In the same way that we calculated our outputs on the forward pass of our training data in our model, we now pass our test data through the model and obtain predictions. We can view the predictions for one of the images like so:

print(preds[0])

This results in the following output:

Figure 2.15 – Prediction outputs

Here, we can see that our prediction is a vector of length 10, with a prediction for each of the possible classes (digits between 0 and 9). The one with the highest predicted value is the one our model chooses as its prediction. In this case, it is the 10th unit of our vector, which equates to the digit 9. Note that since we used log softmax earlier, our predictions are logs and not raw probabilities. To convert these back into probabilities, we can just transform them using x.

We can now construct a summary DataFrame containing our true test data labels, as well as the labels our model predicted:

_, predictionlabel = torch.max(preds.data, 1)

predictionlabel = predictionlabel.tolist()

predictionlabel = pd.Series(predictionlabel)

test_labels = pd.Series(test_labels)

pred_table = pd.concat([predictionlabel, test_labels], axis=1)

pred_table.columns =['Predicted Value', 'True Value']

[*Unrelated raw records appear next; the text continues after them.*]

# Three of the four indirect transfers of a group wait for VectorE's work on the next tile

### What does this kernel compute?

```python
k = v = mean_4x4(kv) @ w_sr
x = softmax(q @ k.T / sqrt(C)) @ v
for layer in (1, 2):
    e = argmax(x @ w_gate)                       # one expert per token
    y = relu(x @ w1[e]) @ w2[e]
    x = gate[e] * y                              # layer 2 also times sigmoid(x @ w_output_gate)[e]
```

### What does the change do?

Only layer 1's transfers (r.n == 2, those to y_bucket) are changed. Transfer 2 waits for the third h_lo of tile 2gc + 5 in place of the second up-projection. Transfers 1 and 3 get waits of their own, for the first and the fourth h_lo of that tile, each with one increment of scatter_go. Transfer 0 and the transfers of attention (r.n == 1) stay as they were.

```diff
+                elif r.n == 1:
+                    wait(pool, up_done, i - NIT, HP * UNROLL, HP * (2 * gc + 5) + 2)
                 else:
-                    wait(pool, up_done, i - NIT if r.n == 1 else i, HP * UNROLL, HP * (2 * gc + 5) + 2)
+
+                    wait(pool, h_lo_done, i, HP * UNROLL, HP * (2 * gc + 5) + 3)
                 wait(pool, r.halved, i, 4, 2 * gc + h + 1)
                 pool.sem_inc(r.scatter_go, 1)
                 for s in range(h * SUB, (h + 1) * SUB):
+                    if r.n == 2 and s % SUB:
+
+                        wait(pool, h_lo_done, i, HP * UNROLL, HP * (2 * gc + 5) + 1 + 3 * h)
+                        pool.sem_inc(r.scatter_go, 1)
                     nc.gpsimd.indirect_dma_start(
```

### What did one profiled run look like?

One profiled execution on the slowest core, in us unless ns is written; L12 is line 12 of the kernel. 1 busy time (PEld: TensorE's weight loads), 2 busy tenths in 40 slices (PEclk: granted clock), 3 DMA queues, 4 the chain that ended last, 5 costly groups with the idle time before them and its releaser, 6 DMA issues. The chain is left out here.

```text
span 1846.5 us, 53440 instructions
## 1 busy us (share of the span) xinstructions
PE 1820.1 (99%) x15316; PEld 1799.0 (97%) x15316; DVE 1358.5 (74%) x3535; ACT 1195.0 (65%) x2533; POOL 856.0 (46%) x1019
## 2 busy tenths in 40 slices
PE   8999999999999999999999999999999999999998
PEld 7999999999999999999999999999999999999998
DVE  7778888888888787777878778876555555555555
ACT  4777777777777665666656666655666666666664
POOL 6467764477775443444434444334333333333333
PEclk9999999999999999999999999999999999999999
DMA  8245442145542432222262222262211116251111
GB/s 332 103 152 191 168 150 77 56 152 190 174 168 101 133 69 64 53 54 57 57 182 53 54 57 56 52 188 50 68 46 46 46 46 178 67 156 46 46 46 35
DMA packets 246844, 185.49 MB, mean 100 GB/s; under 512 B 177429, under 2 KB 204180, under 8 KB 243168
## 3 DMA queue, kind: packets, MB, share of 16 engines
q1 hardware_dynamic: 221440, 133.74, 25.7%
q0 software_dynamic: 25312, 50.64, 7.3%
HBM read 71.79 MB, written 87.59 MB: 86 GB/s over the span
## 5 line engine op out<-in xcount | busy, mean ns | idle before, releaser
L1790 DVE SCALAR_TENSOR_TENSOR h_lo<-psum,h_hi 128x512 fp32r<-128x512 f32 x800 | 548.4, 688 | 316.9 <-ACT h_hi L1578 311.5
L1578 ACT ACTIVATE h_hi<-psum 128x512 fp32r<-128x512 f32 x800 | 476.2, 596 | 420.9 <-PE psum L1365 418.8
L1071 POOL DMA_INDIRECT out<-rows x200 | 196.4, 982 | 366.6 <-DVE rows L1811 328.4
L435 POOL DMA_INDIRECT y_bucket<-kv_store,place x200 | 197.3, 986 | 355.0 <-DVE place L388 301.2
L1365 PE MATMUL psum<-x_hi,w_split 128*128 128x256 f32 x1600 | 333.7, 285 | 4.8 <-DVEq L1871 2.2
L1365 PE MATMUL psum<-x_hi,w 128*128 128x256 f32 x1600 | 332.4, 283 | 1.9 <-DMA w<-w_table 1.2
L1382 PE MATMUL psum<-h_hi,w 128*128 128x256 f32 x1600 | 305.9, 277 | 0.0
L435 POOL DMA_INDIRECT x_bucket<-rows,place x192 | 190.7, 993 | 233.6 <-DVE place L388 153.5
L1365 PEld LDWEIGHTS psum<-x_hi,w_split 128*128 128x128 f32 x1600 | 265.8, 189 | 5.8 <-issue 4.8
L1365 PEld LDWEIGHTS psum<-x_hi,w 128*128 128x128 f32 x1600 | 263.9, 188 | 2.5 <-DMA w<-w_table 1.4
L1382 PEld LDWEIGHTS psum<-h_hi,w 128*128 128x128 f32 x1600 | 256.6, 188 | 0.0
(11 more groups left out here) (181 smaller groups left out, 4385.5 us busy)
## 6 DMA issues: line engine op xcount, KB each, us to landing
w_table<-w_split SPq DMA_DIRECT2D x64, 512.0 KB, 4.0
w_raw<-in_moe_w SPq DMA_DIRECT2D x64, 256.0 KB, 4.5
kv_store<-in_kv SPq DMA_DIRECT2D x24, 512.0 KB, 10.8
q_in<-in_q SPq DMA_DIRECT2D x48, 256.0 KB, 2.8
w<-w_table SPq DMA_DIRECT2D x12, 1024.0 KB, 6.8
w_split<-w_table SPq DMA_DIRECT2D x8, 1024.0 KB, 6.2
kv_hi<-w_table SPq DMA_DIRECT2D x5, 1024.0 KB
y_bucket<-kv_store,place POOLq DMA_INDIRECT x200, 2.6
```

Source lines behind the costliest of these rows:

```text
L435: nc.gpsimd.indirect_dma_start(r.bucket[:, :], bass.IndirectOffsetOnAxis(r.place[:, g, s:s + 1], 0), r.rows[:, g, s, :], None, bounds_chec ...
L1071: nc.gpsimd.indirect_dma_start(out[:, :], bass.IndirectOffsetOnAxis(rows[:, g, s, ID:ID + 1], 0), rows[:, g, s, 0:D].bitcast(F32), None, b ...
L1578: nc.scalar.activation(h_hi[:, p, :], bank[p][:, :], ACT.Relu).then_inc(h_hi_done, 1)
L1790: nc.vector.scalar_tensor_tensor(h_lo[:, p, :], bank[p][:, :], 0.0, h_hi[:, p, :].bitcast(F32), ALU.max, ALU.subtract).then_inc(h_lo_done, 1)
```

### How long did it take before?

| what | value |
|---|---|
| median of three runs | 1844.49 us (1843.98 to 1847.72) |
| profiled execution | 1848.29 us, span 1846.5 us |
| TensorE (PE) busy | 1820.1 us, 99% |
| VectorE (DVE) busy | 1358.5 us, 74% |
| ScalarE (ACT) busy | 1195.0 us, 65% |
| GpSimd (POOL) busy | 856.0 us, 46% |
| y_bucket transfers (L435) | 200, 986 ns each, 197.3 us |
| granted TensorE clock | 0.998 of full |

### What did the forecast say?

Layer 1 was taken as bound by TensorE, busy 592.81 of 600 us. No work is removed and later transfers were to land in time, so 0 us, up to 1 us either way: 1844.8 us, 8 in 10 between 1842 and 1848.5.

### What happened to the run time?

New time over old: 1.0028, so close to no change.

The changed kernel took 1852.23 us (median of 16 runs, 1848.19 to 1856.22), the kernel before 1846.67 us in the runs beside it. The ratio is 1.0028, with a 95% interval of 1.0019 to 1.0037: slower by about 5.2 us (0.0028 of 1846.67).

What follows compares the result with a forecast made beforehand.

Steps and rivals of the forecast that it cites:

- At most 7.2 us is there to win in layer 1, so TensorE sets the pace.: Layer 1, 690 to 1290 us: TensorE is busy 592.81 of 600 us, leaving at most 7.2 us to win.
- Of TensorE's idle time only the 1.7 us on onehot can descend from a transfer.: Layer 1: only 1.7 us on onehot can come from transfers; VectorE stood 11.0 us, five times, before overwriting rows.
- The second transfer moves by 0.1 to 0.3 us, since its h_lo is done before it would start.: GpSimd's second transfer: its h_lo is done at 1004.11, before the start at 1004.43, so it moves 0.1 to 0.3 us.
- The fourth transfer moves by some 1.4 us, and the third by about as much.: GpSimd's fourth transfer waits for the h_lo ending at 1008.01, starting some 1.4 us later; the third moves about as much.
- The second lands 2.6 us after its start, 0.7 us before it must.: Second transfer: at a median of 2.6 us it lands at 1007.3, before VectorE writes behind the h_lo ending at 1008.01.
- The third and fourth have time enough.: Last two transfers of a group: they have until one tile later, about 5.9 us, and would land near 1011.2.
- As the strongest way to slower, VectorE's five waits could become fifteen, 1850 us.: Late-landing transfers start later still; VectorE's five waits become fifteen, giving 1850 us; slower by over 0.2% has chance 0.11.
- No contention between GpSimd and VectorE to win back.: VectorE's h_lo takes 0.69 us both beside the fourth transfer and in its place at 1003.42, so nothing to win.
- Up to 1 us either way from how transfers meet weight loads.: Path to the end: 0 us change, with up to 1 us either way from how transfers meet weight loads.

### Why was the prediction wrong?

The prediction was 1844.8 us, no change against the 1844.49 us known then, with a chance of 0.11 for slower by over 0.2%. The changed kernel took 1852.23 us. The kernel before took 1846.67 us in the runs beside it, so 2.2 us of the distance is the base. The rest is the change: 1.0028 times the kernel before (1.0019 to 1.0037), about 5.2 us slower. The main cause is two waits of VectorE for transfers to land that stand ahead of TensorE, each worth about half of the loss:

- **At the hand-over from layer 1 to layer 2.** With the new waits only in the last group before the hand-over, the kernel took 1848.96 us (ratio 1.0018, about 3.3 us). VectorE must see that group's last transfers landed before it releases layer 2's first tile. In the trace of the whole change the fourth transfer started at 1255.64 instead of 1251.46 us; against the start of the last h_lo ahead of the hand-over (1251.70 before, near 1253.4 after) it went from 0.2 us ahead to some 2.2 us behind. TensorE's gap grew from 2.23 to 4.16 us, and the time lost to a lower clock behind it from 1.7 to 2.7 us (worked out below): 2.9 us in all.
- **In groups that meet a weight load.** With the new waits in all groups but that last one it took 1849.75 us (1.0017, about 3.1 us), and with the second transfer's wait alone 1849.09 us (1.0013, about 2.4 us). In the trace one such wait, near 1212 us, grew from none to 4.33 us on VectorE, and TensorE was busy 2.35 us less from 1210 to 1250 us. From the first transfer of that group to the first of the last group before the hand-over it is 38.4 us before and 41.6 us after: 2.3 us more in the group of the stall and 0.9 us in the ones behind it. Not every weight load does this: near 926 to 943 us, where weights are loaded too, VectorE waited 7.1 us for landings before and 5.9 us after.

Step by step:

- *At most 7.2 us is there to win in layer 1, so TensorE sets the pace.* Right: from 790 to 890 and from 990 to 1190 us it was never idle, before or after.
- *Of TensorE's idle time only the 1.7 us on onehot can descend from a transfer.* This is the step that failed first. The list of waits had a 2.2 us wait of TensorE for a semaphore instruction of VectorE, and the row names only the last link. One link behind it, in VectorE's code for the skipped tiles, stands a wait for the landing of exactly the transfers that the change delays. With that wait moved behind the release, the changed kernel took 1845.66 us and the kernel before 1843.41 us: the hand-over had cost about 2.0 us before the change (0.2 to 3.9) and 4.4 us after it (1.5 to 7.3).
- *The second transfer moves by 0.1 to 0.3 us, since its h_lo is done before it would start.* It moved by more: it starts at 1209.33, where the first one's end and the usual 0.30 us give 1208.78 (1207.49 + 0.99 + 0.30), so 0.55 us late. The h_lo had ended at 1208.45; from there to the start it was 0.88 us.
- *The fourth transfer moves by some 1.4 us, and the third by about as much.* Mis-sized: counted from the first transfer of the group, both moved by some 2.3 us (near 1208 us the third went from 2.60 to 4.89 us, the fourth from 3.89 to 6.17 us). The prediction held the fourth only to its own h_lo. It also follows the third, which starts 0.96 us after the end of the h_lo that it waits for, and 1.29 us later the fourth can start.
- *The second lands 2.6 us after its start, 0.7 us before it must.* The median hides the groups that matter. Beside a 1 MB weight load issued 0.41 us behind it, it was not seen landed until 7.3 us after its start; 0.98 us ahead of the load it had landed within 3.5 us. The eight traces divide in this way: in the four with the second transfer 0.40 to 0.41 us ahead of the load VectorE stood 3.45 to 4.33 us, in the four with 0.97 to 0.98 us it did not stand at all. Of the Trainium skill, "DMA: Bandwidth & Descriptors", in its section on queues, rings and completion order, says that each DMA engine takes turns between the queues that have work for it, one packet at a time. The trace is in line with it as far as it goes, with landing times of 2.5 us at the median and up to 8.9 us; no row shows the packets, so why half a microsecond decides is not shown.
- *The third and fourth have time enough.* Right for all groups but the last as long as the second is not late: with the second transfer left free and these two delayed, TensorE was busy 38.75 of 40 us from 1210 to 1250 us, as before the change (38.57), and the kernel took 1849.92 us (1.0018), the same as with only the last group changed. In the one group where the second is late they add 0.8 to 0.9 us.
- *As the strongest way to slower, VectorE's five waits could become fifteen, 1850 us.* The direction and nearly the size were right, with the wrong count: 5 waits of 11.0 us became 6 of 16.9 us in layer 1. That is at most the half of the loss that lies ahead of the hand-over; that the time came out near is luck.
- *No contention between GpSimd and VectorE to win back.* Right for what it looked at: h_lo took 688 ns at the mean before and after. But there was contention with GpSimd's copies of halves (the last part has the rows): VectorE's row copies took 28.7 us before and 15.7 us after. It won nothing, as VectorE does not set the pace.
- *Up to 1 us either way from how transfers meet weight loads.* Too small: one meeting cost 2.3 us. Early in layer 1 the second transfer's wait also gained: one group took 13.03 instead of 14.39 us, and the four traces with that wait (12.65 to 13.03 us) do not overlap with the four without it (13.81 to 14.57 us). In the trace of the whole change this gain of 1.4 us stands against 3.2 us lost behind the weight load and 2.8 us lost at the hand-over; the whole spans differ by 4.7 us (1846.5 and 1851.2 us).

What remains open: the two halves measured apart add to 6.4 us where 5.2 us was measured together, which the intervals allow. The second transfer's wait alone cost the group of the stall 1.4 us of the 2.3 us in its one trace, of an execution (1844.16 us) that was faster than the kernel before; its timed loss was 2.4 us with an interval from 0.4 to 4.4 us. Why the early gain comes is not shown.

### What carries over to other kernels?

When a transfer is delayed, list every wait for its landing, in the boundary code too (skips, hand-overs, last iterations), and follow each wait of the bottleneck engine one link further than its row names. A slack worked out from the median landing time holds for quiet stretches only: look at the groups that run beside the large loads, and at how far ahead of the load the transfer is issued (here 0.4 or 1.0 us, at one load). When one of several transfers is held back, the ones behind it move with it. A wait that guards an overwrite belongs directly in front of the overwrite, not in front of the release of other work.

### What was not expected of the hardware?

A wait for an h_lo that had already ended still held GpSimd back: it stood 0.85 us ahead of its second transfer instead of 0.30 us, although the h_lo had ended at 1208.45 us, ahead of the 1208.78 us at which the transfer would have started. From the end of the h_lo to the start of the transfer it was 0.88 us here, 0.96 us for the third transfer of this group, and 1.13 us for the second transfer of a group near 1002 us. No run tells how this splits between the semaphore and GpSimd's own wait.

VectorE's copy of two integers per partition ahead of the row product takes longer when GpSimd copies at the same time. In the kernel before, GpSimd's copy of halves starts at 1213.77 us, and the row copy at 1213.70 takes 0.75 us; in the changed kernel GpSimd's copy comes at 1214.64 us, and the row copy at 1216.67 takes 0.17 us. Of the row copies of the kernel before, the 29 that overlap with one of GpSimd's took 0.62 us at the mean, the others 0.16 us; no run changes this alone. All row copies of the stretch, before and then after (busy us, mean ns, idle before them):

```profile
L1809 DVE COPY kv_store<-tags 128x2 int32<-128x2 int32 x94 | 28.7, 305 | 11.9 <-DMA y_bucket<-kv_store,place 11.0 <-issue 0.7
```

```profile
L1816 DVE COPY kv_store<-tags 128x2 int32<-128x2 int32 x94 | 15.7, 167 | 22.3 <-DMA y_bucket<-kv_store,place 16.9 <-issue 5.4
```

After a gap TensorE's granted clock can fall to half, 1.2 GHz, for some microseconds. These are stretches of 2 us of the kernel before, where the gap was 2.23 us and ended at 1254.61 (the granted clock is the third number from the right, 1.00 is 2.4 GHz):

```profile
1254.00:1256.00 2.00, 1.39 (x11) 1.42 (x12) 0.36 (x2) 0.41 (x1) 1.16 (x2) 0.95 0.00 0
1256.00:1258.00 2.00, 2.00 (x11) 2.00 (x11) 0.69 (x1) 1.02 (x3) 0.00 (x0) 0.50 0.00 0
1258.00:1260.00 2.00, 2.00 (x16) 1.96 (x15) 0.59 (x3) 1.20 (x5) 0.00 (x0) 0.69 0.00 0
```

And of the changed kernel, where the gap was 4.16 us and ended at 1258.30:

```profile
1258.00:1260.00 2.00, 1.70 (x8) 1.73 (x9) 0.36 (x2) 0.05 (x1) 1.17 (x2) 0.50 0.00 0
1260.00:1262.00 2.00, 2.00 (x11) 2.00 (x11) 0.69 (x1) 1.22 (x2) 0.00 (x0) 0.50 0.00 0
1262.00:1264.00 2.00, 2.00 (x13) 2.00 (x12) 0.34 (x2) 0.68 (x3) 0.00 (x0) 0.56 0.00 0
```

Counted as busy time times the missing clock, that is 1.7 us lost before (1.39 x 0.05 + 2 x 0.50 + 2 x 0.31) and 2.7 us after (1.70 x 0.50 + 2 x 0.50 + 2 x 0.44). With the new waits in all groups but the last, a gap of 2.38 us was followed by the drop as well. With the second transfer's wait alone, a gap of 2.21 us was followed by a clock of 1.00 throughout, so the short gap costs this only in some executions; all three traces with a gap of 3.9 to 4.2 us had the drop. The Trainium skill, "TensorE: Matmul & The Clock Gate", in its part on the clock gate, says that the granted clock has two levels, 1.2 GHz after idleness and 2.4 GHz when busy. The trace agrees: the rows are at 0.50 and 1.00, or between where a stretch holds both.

display(pred_table.head())

This results in the following output:

Figure 2.16 – Prediction table

Note how the torch.max() function automatically selects the prediction with the highest value. We can see here that, based on a small selection of our data, our model appears to be making some good predictions!

Evaluating our model

Now that we have some predictions from our model, we can use these predictions to evaluate how good our model is. One rudimentary way of evaluating model performance is accuracy, as discussed in the previous chapter. Here, we simply calculate our correct predictions (where the predicted image label is equal to the actual image label) as a percentage of the total number of predictions our model made:

preds = len(predictionlabel)

correct = len([1 for x,y in zip(predictionlabel, test_labels)               if x==y])

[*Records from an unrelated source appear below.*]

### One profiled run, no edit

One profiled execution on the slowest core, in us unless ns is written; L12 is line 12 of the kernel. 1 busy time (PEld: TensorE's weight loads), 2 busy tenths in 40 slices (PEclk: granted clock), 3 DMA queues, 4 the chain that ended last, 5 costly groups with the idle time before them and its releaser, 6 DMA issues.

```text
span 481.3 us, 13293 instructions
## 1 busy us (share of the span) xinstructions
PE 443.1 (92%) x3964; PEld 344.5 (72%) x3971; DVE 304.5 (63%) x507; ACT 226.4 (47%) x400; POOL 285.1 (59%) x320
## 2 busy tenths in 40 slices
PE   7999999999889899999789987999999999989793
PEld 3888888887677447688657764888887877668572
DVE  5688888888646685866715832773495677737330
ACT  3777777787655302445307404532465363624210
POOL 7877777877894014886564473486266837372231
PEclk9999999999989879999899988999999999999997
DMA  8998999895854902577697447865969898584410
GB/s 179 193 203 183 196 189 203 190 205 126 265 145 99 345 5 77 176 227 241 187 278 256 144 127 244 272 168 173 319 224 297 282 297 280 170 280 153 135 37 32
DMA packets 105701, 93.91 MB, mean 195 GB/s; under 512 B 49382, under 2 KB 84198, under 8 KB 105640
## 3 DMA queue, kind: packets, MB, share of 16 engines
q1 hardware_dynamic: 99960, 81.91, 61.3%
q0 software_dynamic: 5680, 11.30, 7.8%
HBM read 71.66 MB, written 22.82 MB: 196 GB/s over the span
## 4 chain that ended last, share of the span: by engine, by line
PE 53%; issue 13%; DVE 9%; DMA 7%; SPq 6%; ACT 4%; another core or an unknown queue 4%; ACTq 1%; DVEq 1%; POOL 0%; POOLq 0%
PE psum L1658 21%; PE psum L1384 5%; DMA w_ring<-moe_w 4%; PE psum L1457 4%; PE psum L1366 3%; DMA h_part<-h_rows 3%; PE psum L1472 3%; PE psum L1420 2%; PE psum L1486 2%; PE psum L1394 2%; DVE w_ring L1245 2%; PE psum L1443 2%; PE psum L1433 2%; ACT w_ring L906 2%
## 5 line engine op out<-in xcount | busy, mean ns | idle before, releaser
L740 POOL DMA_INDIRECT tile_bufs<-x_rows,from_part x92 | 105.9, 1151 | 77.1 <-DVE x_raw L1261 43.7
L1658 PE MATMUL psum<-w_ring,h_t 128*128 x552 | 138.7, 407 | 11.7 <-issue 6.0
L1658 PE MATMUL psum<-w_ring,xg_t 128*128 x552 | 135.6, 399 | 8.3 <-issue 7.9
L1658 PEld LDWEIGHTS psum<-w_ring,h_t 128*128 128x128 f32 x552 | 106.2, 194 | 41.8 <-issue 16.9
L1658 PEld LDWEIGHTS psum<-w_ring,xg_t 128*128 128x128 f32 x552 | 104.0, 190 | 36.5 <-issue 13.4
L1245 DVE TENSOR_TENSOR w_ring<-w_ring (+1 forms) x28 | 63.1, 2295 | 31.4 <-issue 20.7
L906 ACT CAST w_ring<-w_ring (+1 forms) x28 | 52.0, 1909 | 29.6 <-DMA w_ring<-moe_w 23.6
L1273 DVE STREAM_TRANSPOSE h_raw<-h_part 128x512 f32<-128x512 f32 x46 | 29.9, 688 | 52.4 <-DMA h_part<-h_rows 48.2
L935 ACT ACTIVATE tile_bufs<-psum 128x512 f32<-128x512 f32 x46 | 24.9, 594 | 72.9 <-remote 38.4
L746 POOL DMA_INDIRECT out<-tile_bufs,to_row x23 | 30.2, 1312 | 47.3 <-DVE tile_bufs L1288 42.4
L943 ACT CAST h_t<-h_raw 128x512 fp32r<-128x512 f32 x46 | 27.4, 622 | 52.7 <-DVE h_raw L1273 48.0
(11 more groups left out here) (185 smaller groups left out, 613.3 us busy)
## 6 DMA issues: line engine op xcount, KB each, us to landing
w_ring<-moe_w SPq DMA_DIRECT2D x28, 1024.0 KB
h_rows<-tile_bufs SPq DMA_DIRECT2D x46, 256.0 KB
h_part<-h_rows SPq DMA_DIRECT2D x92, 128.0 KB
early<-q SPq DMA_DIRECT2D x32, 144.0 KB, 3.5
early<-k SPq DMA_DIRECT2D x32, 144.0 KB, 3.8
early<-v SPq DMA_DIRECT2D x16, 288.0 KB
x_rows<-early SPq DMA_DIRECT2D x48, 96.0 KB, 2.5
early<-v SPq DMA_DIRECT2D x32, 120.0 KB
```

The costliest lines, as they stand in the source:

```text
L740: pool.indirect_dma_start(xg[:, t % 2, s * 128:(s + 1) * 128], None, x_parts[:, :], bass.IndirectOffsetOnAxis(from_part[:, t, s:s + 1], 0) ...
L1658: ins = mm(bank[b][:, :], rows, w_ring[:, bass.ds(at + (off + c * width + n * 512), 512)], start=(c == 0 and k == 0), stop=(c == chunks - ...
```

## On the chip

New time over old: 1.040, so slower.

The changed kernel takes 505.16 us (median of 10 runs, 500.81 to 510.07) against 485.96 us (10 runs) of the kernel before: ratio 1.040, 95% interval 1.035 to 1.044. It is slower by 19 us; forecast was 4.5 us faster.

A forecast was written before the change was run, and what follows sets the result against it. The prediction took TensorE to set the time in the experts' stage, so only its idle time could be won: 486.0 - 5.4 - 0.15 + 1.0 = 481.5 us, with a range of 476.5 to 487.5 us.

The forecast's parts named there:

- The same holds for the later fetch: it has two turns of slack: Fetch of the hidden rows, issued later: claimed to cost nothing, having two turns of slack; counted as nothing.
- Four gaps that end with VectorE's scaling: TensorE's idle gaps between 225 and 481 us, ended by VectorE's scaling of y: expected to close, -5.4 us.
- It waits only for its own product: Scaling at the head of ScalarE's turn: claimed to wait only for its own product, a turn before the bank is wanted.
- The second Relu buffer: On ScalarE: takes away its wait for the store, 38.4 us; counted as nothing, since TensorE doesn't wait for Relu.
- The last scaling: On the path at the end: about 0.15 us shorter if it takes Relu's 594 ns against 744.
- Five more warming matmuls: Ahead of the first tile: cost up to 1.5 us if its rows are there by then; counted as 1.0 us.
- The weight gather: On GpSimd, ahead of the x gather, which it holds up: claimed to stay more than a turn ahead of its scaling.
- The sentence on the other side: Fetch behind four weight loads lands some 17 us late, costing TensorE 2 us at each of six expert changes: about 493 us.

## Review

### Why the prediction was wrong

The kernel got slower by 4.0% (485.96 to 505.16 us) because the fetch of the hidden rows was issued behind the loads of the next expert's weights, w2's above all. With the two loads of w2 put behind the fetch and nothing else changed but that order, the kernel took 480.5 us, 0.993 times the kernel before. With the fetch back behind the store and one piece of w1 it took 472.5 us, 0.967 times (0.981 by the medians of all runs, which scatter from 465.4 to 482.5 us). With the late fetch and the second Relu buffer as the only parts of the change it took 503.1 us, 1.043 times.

print((correct/preds)*100)

This results in the following output:

Figure 2.17 – Accuracy score

Congratulations! Your first neural network was able to correctly identify almost 90% of unseen digit images. As we progress, we will see that there are more sophisticated models that may lead to improved performance. However, for now, we have demonstrated that creating a simple deep neural network is very simple using PyTorch. This can be coded up in just a few lines and leads to performance above and beyond what is possible with basic machine learning models such as regression.